Le Synode africain a inscrit de nombreuses questions pastorales importantes à l’ordre du jour des Eglises locales d’Afrique. L’Association des conférences épiscopales d’Afrique de l’Est (AMECEA)a mis en place un département pastoral destiné à aider les Eglises d’Afrique orientale à mettre en commun leurs expériences et leurs réflexions sur l’évangélisation, la justice et la paix. Son Secrétaire, le père Wolfgang Schonecke, propose une analyse de la place de l’Eglise dans les tragiques événements du Rwanda et quelques-unes des questions que ces événements posent aux Eglises d’Afrique de l’Est.

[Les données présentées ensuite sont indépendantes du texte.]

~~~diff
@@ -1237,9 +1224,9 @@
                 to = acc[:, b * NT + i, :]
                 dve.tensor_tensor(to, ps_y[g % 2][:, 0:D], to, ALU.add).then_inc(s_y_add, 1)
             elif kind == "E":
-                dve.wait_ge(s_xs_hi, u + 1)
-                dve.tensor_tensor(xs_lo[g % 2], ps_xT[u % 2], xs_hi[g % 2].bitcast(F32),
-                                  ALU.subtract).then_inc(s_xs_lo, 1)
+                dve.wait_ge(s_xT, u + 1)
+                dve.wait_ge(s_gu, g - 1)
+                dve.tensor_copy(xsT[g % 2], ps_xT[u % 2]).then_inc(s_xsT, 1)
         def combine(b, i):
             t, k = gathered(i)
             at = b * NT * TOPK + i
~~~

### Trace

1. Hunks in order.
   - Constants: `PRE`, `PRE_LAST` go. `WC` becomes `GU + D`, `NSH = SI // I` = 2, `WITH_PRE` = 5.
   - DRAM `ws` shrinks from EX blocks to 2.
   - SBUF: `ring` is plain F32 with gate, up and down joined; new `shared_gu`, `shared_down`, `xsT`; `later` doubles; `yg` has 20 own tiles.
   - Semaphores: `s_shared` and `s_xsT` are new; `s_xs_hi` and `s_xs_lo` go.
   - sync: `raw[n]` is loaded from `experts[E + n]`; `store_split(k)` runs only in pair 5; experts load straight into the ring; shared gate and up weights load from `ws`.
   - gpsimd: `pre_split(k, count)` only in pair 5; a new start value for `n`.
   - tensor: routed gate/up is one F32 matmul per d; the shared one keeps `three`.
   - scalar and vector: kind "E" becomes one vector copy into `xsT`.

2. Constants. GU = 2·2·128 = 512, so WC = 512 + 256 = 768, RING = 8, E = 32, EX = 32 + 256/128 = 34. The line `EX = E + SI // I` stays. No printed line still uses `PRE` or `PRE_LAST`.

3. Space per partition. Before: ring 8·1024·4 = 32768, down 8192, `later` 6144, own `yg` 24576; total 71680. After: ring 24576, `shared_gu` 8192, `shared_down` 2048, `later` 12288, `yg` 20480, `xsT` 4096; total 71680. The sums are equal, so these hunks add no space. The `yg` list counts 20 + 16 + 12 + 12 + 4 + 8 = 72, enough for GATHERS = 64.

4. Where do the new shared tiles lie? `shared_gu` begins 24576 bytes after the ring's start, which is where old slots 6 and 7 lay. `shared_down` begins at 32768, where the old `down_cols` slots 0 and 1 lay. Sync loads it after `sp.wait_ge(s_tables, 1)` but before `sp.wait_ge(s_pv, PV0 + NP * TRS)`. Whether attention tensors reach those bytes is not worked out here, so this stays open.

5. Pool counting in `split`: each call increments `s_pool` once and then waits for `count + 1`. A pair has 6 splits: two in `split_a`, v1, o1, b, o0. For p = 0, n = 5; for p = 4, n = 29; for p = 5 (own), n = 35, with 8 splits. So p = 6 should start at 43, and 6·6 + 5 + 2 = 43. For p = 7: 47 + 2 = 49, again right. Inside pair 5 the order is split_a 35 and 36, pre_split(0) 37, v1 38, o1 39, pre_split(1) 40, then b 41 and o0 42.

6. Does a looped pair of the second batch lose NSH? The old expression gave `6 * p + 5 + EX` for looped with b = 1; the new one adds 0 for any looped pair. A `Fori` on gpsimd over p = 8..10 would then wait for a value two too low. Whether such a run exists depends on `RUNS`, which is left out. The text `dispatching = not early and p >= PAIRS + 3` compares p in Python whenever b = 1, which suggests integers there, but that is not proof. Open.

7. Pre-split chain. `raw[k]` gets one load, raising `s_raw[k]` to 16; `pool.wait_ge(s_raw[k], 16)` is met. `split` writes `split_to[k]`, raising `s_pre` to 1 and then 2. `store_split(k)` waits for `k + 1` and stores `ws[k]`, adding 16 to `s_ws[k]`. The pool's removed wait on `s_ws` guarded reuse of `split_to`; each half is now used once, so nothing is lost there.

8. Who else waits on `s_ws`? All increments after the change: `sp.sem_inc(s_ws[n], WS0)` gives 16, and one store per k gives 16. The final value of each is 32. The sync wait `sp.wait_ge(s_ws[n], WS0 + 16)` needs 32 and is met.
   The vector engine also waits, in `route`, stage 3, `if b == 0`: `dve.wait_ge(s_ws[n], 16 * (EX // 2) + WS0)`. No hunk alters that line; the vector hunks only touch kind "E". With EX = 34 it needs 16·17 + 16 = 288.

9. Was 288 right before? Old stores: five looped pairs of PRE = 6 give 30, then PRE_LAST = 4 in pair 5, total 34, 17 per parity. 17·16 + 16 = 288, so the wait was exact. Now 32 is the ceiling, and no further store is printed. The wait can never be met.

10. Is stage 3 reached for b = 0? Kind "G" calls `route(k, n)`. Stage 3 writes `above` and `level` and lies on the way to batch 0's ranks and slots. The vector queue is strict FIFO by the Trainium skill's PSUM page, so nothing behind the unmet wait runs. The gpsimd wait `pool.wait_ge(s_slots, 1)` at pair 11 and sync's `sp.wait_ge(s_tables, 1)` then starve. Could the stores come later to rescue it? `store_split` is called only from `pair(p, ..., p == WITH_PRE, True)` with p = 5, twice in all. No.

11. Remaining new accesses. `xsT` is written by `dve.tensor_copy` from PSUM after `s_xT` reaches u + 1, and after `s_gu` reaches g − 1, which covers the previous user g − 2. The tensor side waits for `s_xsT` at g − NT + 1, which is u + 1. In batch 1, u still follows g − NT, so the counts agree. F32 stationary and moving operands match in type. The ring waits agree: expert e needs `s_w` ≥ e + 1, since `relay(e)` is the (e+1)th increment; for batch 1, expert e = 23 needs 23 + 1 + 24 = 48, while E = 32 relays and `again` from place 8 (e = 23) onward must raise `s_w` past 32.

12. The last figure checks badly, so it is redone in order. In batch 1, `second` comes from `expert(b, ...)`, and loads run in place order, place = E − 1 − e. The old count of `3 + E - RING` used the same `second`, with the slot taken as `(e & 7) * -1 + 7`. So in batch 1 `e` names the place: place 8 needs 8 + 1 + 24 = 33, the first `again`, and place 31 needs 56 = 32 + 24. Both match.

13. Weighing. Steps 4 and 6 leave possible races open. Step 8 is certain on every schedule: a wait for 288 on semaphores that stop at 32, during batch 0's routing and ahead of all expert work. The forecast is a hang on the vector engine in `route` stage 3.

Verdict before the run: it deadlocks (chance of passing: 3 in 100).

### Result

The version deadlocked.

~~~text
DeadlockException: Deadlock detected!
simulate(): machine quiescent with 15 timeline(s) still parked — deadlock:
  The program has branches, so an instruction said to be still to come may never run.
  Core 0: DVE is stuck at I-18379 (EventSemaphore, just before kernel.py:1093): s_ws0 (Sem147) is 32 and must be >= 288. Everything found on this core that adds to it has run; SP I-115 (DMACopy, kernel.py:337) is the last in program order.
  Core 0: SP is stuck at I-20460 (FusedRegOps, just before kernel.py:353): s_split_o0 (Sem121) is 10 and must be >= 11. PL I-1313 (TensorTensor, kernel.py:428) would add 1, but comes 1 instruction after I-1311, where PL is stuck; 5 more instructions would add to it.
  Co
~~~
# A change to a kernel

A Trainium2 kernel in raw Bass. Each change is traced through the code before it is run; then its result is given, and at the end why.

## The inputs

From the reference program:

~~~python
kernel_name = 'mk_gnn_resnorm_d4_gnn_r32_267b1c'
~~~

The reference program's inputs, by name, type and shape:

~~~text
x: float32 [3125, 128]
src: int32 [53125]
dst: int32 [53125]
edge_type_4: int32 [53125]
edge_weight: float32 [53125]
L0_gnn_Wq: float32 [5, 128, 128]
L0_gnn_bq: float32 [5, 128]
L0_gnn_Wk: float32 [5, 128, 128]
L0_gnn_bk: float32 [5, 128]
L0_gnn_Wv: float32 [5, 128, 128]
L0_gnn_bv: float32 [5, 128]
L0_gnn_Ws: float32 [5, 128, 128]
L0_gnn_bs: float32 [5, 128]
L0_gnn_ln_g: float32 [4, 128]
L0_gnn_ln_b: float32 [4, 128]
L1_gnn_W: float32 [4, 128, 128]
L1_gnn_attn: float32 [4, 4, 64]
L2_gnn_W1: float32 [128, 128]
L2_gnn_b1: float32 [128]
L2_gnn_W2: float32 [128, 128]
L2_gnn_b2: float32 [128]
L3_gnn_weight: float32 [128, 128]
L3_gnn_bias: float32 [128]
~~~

Le génocide rwandais n’est pas unique : les colons blancs des Amériques ont presque exterminé la population indigène; l’Europe a vécu l’holocauste perpétré par l’Allemagne nazie; le Cambodge a souffert de massacres massifs; l’anéantissement nucléaire d’Hiroshima… Malgré tout, « chaque nouvelle manifestation de la folie collective bouscule notre confiance dans l’humanité et, quand des chrétiens sont en cause, c’est notre foi même dans le christianisme qui est touchée ». On ne peut réduire la tragédie du Rwanda au seul facteur ethnique. Il y a convergence et aboutissement de nombreux éléments. L’analyse des facteurs principaux et du rôle de l’Eglise dans cette tragédie conduit à se poser des questions difficiles.

Une obsession du pouvoir à tout prix

Le conflit du Rwanda concernait à l’origine une volonté, assez absolue, de conserver ou de reconquérir le pouvoir pour justifier n’importe quels actes. D’après un recensement effectué en 1991, 90% des Rwandais se disent chrétiens. L’Eglise catholique est, après le gouvernement, l’institution la plus puissante à travers son réseau d’oeuvres sociales, éducatives et médicales dirigées par de nombreux groupes religieux. Elle a dès le début entretenu d’étroites relations avec l’administration coloniale et la maison royale et la hiérarchie est toujours restée étroitement liée au régime en place. Ses nombreuses - mais tardives et faibles - déclarations pendant le génocide n’étaient ni significatives ni suffisantes. Les événements du Rwanda renforcent une leçon de l’histoire : une Eglise qui s’identifie trop étroitement à un régime partage son destin. Il y a une distance indispensable à maintenir avec les partis, les mouvements politiques et l’Etat.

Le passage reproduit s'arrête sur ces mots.